= WORK TASK =
Each line below with the string "were" should be copied.

Start of DATA RECORDS

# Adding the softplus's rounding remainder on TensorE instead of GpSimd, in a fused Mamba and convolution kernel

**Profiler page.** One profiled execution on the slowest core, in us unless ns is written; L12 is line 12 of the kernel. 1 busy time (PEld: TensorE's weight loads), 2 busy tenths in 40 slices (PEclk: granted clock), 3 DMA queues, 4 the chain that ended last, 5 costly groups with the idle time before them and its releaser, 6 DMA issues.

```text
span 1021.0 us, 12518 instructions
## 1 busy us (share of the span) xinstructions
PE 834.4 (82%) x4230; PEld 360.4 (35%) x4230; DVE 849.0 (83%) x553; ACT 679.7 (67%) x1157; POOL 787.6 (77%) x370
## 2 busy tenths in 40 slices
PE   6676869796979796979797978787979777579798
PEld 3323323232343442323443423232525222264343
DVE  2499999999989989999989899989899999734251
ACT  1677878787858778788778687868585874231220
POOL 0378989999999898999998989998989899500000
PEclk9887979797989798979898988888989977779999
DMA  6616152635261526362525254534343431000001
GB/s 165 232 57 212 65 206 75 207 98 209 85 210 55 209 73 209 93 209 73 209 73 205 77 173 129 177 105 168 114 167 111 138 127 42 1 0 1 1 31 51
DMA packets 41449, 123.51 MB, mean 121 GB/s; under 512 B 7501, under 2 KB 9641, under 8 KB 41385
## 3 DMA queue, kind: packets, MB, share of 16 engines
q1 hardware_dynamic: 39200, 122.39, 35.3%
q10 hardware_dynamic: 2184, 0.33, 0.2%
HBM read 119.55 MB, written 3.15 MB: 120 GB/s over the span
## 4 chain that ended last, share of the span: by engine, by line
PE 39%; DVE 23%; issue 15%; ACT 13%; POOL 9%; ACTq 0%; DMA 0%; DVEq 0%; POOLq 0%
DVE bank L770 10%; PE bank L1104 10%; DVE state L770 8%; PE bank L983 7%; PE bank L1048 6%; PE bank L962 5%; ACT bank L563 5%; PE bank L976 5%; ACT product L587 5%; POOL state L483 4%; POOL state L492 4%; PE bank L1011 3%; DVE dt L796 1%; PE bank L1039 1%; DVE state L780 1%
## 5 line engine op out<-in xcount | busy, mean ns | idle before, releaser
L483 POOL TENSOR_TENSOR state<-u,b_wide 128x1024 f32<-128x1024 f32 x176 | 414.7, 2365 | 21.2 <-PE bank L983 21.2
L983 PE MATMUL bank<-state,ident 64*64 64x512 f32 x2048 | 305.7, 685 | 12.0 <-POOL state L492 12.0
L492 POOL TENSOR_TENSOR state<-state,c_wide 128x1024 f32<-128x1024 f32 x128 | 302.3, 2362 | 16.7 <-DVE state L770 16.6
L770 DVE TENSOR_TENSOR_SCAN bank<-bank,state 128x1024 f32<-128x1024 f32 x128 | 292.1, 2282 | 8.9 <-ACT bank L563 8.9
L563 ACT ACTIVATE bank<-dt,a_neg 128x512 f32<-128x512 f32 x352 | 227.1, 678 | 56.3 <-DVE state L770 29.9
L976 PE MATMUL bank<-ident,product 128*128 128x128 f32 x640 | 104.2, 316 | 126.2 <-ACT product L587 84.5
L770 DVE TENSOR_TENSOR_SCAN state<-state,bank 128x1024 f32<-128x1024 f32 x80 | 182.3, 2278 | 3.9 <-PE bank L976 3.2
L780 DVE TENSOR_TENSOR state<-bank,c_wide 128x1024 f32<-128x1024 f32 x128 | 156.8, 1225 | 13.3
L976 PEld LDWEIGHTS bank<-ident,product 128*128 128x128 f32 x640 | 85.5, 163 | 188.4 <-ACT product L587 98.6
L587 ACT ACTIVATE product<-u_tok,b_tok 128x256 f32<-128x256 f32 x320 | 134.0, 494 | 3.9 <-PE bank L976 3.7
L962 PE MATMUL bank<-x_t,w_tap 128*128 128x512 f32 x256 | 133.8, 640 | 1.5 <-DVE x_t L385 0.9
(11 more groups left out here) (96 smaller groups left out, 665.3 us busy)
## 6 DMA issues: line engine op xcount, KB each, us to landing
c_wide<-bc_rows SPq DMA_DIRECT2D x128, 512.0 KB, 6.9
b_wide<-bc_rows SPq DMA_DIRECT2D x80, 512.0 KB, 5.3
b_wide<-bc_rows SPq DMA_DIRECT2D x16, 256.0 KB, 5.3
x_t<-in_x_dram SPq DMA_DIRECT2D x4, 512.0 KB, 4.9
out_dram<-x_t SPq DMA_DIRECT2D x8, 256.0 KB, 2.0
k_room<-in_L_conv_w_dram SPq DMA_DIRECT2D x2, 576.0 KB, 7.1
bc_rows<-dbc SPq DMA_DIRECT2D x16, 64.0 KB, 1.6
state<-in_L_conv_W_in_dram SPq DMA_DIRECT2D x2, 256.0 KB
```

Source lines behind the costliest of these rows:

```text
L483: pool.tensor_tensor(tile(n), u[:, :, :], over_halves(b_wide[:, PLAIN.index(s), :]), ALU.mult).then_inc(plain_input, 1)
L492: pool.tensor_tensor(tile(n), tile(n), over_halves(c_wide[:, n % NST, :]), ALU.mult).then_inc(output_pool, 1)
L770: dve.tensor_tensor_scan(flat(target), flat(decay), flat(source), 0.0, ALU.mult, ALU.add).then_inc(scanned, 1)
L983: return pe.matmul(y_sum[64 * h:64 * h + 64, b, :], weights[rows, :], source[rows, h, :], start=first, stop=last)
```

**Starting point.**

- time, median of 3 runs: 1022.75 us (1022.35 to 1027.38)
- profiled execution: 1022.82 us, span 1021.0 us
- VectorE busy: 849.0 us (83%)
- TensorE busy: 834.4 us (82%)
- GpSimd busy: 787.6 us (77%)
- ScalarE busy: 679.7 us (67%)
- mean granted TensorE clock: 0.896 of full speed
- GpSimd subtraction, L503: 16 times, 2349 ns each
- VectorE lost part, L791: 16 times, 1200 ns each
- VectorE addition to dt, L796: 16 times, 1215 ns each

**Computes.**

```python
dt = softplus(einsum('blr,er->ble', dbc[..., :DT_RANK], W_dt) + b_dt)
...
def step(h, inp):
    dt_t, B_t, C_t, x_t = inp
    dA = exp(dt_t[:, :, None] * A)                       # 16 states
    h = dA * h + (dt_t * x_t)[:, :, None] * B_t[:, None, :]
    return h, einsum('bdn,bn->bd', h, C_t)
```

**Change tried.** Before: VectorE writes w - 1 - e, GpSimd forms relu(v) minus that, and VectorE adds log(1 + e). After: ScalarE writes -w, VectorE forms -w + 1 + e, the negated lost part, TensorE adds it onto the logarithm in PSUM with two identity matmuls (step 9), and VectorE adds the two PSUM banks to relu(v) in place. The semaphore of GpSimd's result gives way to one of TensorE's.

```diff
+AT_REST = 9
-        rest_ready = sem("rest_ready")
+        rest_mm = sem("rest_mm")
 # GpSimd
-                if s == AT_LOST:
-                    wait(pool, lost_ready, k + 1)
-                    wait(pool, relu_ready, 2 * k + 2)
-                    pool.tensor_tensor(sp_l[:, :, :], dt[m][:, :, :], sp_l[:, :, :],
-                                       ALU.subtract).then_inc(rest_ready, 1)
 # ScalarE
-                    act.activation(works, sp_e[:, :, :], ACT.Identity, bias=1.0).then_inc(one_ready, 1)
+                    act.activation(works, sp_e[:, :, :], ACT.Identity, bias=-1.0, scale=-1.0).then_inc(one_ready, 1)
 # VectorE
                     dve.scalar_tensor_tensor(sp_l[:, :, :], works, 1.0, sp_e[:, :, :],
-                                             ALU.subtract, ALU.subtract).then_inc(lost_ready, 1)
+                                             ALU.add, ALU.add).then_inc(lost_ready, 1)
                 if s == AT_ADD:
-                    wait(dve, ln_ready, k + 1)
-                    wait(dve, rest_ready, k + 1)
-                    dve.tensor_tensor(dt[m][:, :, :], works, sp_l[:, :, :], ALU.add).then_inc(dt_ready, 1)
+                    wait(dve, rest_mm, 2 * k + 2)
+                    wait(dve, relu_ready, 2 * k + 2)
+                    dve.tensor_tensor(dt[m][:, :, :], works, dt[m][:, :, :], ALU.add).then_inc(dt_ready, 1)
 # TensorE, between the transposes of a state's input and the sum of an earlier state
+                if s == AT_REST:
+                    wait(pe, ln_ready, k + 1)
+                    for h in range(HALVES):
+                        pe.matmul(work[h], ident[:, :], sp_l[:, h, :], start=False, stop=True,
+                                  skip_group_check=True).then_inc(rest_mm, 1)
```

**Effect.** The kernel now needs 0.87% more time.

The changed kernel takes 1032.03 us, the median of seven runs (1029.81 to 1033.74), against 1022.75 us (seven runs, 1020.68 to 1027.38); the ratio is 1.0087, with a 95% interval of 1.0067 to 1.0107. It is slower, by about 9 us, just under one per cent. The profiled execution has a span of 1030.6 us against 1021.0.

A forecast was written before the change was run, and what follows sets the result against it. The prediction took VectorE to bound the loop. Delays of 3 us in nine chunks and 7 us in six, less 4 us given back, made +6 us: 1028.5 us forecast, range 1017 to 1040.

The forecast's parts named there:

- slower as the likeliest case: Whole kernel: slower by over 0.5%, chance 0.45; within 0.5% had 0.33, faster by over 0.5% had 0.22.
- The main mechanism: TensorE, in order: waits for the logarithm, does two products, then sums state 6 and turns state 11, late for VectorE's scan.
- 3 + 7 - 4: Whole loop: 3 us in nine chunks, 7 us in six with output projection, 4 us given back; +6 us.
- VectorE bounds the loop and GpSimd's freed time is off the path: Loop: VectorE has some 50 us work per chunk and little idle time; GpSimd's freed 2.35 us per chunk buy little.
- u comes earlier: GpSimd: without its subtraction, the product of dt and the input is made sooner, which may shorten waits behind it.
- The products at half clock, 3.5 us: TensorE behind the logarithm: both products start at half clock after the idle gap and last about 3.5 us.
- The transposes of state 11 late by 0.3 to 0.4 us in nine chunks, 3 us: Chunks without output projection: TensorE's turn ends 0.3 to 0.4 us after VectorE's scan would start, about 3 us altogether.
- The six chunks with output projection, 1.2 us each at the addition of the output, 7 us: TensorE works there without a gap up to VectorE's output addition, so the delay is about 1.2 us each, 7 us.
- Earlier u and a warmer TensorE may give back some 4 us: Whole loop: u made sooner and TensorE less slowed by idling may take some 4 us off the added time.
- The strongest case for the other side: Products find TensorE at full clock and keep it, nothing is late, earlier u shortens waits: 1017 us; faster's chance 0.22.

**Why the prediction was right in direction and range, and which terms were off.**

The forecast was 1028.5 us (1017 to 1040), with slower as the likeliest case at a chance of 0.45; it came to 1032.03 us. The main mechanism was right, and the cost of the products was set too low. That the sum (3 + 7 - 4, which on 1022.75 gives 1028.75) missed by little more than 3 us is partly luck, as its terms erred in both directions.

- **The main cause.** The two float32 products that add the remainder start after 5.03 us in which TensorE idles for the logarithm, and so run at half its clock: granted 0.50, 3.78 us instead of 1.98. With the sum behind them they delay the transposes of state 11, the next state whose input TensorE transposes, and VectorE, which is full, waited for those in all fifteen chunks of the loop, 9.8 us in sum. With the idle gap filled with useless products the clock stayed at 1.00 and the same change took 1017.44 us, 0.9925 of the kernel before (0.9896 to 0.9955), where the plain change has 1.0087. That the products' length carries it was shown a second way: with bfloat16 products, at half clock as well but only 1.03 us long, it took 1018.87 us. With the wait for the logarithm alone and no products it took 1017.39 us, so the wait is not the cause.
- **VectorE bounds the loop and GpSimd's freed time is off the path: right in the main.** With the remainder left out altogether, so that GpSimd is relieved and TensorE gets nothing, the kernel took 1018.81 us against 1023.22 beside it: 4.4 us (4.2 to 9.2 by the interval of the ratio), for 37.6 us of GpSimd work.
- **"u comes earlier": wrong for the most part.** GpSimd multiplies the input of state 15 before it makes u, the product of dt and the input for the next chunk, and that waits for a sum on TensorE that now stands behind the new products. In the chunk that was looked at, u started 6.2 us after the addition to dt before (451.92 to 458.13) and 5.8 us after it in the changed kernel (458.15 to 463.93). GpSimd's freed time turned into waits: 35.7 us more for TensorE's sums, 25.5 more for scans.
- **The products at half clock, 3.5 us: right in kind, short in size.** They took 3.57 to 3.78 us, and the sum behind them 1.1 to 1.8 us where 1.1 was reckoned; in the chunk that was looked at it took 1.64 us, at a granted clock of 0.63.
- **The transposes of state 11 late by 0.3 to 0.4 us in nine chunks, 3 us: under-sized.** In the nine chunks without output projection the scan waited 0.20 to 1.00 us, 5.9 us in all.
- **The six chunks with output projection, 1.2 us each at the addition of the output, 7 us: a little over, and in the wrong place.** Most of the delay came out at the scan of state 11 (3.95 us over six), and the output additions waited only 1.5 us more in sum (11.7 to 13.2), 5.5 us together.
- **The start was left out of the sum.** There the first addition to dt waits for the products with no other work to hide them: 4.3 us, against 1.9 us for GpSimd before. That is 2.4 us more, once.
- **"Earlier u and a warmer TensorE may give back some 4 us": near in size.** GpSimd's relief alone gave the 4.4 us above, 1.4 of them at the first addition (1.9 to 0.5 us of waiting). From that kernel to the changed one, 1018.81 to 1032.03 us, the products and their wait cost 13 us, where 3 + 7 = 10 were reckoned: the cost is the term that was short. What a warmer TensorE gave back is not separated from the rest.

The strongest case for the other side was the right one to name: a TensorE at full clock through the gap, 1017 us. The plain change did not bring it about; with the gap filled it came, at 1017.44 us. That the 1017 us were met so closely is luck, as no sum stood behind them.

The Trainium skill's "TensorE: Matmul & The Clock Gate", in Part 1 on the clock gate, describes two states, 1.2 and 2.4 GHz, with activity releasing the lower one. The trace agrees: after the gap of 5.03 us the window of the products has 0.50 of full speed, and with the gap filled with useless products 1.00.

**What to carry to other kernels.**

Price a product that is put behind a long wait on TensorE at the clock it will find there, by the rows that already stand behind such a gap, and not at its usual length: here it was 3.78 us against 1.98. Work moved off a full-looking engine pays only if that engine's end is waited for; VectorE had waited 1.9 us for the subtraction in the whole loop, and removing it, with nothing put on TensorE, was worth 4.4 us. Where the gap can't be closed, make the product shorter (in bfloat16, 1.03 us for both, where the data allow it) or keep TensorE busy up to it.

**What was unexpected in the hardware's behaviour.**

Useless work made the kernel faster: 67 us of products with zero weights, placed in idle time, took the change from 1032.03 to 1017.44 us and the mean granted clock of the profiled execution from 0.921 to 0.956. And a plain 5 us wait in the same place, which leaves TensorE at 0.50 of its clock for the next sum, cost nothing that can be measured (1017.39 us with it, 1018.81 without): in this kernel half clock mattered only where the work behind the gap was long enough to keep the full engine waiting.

End of DATA RECORDS

= RESULT FOR THIS EXERCISE =
**Why the prediction was right in direction and range, and which terms were off.**
- **"Earlier u and a warmer TensorE may give back some 4 us": near in size.** GpSimd's relief alone gave the 4.4 us above, 1.4 of them at the first addition (1.9 to 0.5 us of waiting). From that kernel to the changed one, 1018.81 to 1032.03 us, the products and their wait cost 13 us, where 3 + 7 = 10 were reckoned: the cost is the term that was short. What a warmer TensorE gave back is not separated from the rest.
The strongest case for the other side was the right one to name: a TensorE at full clock through the gap, 1017 us. The plain change did not bring it about; with the gap filled it came, at 1017.44 us. That the 1017 us were met so closely is luck, as no sum stood behind them.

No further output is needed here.